Benefices were lands granted by the Church to faithful lords.
In exchange, the Church expected rent or other services, such as military protection.
These lands would then be further divided between lesser lords and commoners.
This was the nature of European feudalism.
Inheritance was an important issue, since land could fall into the hands of those who did not have loyalty to the Church or the great lords.
The usual grant was in precaria, the granting of a life tenure, whereby the tenant stayed on the land only at the pleasure of the lord.
The tenant could be expelled from the land at any time.
His tenancy was precarious.
Counts ’ benefices came to be inherited as counties were broken up and as counts assimilated their offices and ex-officio lands to their family property.
In central Europe, kings and counts probably were willing to allow the inheritance of small parcels of land to the heirs of those who had offered military or other services in exchange for tenancy.
This was contingent on the heirs being reasonably loyal and capable.
Churches in Germany, as elsewhere, were willing to allow peasants to inherit their land.
This was a source of profit to both churches and lords when the inheritors were charged a fee to inherit the land.
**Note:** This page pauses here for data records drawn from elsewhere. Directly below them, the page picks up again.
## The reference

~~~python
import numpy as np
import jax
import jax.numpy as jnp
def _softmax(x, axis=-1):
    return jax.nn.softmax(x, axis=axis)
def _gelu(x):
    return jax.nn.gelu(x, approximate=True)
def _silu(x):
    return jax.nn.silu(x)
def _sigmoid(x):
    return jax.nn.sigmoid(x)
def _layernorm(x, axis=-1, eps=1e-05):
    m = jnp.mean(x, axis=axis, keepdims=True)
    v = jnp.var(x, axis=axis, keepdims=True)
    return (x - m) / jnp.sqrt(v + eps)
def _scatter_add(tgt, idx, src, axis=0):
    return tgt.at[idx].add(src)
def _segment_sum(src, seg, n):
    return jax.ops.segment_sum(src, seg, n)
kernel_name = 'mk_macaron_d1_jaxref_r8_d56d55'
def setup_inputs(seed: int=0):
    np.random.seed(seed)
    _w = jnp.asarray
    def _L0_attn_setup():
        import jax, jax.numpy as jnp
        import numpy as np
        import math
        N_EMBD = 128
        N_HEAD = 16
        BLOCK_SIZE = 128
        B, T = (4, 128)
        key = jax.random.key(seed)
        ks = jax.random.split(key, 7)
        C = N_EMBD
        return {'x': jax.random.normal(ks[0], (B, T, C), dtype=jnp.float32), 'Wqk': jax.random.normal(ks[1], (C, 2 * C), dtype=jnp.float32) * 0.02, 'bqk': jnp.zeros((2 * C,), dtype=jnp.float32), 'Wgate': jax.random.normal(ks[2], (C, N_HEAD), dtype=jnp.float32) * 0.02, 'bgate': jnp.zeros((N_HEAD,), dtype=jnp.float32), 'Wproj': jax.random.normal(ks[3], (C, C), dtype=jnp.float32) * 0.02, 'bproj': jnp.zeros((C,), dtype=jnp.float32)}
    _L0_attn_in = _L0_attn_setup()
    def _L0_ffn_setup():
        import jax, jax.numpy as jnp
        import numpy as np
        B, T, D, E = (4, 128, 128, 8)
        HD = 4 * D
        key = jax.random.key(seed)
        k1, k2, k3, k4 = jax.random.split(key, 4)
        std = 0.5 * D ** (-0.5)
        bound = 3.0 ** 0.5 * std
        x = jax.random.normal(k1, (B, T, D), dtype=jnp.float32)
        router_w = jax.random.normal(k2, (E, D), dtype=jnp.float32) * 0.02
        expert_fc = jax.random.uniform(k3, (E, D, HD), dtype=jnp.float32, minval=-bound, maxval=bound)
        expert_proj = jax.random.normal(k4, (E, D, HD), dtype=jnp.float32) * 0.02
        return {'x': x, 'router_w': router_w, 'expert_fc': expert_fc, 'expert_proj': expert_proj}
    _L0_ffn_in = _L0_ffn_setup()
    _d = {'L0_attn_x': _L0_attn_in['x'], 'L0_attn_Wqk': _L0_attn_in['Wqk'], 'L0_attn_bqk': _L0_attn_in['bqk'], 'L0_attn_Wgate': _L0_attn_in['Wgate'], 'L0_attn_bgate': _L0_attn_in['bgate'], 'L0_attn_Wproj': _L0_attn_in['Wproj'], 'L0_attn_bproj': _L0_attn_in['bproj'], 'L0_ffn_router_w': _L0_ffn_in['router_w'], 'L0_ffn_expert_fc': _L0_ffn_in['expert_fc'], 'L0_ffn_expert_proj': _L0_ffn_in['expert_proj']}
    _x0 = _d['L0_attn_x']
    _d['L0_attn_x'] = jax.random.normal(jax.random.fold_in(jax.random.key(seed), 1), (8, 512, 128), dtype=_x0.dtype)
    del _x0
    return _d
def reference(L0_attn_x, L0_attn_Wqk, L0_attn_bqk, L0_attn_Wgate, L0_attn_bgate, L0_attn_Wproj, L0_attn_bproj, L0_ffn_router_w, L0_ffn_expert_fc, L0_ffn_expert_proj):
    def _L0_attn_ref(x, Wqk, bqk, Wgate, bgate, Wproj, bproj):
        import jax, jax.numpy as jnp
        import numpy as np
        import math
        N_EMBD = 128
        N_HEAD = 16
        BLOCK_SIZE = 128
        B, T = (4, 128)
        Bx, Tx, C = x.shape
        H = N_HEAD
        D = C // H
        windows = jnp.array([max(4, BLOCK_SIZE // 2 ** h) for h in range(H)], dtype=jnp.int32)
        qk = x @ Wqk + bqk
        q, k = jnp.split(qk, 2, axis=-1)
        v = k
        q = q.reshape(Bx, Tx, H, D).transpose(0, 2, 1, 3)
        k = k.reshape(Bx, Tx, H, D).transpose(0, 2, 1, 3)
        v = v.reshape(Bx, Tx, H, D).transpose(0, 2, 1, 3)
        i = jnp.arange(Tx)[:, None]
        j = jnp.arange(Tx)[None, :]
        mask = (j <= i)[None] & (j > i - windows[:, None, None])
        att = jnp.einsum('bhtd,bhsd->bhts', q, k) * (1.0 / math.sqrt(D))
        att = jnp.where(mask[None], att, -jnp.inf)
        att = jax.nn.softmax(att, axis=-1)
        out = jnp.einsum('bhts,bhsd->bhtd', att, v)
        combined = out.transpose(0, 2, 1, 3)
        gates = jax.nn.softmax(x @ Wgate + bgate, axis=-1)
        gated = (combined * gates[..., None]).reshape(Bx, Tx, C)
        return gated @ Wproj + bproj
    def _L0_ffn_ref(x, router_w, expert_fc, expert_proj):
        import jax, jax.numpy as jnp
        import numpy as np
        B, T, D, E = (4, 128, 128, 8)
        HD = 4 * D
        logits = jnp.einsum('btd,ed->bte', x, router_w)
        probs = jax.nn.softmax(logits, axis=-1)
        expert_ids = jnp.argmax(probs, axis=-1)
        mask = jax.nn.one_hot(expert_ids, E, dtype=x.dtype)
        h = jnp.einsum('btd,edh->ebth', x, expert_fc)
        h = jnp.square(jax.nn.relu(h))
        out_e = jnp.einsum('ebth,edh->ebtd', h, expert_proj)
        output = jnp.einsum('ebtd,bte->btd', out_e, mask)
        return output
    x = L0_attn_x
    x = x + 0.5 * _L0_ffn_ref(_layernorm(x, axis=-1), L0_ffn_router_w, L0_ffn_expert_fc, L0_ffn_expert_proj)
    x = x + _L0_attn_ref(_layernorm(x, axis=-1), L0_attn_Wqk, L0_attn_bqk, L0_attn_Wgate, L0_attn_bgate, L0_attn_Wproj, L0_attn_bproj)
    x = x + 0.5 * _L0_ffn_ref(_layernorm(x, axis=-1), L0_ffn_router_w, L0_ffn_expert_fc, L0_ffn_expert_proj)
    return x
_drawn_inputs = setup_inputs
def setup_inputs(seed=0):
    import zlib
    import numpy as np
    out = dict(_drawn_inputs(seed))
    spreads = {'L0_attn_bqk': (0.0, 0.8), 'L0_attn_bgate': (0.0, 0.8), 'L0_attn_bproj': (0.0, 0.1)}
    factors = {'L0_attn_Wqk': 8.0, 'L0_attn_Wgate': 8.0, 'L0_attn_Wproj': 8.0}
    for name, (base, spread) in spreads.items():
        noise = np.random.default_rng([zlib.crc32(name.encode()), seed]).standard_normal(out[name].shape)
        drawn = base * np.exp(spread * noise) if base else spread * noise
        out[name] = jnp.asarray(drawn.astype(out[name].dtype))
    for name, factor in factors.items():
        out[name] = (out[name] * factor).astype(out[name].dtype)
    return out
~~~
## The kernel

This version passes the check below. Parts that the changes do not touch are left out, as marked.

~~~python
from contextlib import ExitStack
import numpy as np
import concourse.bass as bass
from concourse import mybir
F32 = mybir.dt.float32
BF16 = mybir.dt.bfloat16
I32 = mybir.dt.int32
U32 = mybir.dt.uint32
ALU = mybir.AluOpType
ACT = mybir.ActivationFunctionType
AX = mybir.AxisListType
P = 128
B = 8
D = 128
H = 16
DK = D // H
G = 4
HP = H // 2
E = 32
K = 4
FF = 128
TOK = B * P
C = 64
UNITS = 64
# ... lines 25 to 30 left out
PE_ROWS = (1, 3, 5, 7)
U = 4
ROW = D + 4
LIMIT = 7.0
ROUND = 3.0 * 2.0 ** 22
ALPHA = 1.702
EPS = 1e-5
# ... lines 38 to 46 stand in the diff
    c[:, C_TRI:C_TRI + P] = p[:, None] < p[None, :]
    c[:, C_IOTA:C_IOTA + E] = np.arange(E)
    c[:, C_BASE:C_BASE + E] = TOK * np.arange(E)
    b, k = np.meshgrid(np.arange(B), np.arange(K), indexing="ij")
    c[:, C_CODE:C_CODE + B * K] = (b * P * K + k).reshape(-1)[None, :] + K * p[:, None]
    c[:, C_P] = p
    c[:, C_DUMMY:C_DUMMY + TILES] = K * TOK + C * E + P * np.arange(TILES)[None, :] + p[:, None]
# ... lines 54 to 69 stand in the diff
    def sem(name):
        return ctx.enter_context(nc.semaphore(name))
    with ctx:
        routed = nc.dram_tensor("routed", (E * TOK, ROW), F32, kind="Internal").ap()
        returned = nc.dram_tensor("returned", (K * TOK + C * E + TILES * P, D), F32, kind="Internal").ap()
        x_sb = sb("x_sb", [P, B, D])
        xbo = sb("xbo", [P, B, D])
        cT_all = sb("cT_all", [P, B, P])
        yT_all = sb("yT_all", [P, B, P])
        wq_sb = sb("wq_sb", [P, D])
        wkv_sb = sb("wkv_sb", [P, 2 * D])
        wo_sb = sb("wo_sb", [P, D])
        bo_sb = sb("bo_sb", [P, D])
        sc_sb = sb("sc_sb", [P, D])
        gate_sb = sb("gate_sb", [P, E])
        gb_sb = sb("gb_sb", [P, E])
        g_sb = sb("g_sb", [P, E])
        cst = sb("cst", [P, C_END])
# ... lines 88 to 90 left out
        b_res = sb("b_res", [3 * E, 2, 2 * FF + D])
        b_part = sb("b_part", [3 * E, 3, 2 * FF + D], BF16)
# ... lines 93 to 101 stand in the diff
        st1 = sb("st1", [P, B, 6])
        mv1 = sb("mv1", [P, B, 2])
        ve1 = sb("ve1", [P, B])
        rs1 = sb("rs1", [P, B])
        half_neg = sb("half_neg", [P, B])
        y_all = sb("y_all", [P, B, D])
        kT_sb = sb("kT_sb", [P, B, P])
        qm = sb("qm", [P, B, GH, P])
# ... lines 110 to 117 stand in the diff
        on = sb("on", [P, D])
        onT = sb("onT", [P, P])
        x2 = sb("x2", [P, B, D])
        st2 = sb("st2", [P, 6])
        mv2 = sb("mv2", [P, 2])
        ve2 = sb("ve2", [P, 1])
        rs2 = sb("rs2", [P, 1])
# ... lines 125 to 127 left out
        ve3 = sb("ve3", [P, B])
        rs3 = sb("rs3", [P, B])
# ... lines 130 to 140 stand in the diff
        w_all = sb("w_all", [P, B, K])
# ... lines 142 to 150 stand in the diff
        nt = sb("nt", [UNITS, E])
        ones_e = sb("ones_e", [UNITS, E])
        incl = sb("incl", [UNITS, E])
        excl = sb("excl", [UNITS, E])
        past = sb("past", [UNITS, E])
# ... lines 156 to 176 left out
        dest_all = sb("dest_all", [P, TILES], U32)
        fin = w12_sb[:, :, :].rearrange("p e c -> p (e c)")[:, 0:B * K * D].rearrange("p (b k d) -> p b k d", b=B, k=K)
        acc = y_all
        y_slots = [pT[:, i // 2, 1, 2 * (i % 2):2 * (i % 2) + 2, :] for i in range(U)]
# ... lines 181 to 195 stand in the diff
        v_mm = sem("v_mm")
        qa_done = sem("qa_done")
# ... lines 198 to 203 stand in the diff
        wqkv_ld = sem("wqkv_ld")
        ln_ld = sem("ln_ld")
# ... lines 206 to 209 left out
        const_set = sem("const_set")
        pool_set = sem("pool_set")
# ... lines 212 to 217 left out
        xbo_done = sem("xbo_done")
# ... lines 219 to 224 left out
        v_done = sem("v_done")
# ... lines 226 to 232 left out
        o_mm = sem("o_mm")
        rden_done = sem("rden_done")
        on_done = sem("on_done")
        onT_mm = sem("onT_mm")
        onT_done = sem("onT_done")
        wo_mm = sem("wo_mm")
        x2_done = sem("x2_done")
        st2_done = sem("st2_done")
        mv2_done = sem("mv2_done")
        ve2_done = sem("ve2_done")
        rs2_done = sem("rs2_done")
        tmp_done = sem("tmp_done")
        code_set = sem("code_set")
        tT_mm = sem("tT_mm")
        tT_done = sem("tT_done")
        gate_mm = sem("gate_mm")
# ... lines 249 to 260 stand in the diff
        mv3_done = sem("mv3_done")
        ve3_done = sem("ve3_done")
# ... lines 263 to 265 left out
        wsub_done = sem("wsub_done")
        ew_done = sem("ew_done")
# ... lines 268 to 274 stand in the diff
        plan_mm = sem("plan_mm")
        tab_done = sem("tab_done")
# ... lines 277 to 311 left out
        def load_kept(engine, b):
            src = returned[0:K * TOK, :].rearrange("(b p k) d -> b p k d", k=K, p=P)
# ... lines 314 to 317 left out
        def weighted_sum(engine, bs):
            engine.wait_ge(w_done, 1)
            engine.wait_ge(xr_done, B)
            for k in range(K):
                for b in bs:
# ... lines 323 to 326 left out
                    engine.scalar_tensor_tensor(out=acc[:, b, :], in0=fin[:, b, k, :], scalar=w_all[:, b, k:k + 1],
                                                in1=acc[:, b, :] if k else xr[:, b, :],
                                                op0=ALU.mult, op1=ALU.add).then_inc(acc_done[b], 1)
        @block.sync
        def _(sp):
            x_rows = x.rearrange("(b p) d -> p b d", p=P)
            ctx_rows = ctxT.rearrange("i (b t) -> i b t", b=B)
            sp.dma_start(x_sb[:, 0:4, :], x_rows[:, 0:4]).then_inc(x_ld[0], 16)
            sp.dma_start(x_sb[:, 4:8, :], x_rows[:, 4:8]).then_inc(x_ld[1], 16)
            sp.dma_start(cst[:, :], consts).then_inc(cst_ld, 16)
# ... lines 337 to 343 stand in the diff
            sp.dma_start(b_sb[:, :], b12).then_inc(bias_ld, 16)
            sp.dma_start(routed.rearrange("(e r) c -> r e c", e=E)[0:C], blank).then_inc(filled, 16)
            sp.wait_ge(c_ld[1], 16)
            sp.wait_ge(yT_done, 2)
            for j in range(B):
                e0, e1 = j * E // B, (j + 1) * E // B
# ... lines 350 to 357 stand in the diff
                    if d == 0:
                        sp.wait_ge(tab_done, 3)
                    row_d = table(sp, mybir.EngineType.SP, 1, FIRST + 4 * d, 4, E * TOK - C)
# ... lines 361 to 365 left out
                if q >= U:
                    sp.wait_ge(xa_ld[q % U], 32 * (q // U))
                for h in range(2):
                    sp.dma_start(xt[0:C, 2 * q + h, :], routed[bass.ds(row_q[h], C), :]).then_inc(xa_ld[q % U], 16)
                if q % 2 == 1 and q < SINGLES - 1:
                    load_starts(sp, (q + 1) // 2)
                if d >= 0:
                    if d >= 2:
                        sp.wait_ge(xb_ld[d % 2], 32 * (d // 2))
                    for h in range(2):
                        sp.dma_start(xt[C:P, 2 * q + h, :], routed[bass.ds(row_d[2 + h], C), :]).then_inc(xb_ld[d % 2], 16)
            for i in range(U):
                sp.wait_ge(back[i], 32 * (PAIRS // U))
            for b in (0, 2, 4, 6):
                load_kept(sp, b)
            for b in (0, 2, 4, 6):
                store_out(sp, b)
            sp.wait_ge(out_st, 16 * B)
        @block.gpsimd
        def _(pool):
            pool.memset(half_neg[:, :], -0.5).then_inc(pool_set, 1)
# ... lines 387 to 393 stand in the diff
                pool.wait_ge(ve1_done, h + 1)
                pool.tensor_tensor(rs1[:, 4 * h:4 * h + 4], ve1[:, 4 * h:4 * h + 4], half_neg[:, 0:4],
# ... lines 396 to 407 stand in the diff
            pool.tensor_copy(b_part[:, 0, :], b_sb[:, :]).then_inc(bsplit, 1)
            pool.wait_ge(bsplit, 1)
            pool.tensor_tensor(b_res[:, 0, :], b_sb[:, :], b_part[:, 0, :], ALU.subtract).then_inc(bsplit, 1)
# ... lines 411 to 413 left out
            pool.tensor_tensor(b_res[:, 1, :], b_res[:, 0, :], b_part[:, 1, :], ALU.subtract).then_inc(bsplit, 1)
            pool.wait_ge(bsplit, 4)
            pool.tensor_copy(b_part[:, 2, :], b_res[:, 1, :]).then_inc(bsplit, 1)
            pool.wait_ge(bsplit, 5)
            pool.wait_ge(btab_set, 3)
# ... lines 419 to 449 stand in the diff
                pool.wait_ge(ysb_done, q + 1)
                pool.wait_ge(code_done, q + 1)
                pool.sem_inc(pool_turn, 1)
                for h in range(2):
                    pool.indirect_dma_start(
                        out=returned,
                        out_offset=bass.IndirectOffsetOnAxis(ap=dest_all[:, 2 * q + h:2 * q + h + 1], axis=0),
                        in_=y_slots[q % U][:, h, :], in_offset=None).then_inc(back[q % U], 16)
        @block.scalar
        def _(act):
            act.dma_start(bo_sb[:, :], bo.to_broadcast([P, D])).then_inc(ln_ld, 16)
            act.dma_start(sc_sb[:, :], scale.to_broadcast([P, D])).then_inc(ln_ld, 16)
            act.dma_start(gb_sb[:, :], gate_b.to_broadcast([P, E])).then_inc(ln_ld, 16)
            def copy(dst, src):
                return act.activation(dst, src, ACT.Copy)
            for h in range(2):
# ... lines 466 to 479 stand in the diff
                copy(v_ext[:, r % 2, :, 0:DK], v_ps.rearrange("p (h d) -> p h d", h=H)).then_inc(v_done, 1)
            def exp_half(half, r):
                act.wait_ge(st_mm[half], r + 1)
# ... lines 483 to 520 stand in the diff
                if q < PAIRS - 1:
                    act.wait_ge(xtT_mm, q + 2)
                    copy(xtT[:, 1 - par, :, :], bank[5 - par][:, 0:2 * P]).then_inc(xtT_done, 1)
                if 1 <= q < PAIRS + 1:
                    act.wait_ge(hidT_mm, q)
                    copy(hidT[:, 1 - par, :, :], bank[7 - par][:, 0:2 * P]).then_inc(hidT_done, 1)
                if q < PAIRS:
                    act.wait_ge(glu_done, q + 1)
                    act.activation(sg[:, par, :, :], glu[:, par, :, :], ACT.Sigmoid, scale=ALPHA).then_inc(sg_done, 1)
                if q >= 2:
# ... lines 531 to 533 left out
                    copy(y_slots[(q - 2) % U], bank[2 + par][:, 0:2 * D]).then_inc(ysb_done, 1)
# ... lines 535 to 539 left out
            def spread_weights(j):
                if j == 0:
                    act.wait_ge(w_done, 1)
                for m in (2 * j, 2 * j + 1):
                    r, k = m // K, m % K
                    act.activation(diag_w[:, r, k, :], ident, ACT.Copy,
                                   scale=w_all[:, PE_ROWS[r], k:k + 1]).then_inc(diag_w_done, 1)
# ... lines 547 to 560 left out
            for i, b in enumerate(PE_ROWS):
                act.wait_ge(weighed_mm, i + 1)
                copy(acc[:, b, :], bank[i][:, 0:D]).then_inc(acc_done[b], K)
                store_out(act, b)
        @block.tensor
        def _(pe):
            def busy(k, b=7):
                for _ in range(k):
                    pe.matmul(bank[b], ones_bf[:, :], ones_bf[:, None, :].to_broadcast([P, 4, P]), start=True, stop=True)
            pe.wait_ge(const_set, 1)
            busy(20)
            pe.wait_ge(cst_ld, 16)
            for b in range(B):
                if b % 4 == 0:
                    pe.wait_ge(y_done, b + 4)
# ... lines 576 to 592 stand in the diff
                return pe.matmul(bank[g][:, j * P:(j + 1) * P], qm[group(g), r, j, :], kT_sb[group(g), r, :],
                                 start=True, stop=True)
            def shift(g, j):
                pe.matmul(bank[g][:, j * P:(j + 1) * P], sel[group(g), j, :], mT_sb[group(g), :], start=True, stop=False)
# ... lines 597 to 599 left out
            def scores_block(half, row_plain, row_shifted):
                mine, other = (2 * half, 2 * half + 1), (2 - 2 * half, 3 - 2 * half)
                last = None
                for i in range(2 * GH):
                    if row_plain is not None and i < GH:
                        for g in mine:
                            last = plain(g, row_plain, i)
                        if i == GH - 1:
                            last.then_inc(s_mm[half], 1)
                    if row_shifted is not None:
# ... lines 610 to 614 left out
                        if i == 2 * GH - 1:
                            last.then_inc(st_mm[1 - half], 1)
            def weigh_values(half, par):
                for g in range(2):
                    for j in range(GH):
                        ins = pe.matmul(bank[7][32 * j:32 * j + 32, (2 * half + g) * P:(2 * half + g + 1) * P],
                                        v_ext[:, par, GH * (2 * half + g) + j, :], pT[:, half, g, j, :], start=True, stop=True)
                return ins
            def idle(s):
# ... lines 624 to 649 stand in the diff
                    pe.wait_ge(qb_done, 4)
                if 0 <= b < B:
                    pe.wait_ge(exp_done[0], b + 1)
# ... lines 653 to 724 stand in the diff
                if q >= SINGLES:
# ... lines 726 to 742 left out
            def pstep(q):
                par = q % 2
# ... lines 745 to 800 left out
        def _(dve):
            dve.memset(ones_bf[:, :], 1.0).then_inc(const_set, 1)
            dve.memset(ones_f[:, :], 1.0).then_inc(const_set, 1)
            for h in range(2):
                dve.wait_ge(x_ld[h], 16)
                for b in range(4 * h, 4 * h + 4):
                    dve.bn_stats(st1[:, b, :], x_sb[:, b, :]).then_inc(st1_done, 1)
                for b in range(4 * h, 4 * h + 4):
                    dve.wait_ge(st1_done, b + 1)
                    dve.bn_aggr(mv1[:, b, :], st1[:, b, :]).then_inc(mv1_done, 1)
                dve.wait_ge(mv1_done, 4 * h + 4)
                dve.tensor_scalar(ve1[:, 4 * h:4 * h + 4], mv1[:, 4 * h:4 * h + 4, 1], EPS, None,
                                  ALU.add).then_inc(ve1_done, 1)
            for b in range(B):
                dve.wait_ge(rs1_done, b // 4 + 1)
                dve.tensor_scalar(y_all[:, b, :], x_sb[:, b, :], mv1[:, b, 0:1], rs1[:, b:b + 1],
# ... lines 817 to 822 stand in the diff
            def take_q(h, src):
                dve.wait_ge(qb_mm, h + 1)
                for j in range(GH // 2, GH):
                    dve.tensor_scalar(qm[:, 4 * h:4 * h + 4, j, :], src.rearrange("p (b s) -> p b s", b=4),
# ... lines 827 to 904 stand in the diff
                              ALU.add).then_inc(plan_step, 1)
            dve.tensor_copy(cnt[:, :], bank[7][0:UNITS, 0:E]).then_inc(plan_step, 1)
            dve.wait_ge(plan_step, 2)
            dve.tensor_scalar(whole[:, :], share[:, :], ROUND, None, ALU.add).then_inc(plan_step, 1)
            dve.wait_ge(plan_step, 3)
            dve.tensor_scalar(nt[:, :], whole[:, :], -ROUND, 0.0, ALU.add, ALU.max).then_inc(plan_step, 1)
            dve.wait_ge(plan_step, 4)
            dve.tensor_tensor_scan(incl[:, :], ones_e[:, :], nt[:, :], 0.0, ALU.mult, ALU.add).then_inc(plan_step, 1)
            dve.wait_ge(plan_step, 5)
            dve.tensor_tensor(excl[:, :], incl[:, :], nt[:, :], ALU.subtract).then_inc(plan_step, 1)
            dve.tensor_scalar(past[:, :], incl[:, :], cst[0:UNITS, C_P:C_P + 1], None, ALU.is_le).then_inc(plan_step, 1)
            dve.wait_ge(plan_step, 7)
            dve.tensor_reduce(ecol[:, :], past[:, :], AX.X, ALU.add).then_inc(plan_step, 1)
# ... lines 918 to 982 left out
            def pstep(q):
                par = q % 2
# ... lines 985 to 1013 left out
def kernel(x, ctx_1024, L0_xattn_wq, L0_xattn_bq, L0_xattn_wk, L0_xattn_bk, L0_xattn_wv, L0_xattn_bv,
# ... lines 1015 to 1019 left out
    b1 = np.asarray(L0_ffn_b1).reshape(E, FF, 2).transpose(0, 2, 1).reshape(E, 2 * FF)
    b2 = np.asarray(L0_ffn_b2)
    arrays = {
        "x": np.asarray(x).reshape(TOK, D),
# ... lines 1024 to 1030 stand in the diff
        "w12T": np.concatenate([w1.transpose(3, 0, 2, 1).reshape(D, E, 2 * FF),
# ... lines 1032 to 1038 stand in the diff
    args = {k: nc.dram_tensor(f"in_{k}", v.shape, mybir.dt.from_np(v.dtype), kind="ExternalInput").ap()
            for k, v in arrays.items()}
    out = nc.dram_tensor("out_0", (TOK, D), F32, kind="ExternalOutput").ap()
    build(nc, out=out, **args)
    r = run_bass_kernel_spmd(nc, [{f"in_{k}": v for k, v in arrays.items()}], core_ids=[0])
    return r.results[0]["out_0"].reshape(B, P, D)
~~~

Most bishops had a different attitude toward freemen and nobles.
To these peasants, grants were made in precario or in beneficio, usually for a specified and limited number of life tenures.
It was not impossible to recover land left to noble families for generations.
But the longer the family held church land, the more difficult it was to oust them from the land.
Some church officials came to view granting land to noble families amounted to outright alienation.
By the twelfth century great churches in Germany, like those elsewhere were finding it difficult to hold out against the accumulation of lay custom and lay objections to temporary inheritance.
The Bishop of Worms issued a statement in 1120 indicating the poor and unfree should be allowed to inherit tenancy without payment of fees.
It appears to have been something novel.
The growing masses of unfree and the marginal were needed for labor, and to bolster the military of both nobility and the church.
By the time of Henry IV, bargaining by the peasants for the benefit of the group was the norm.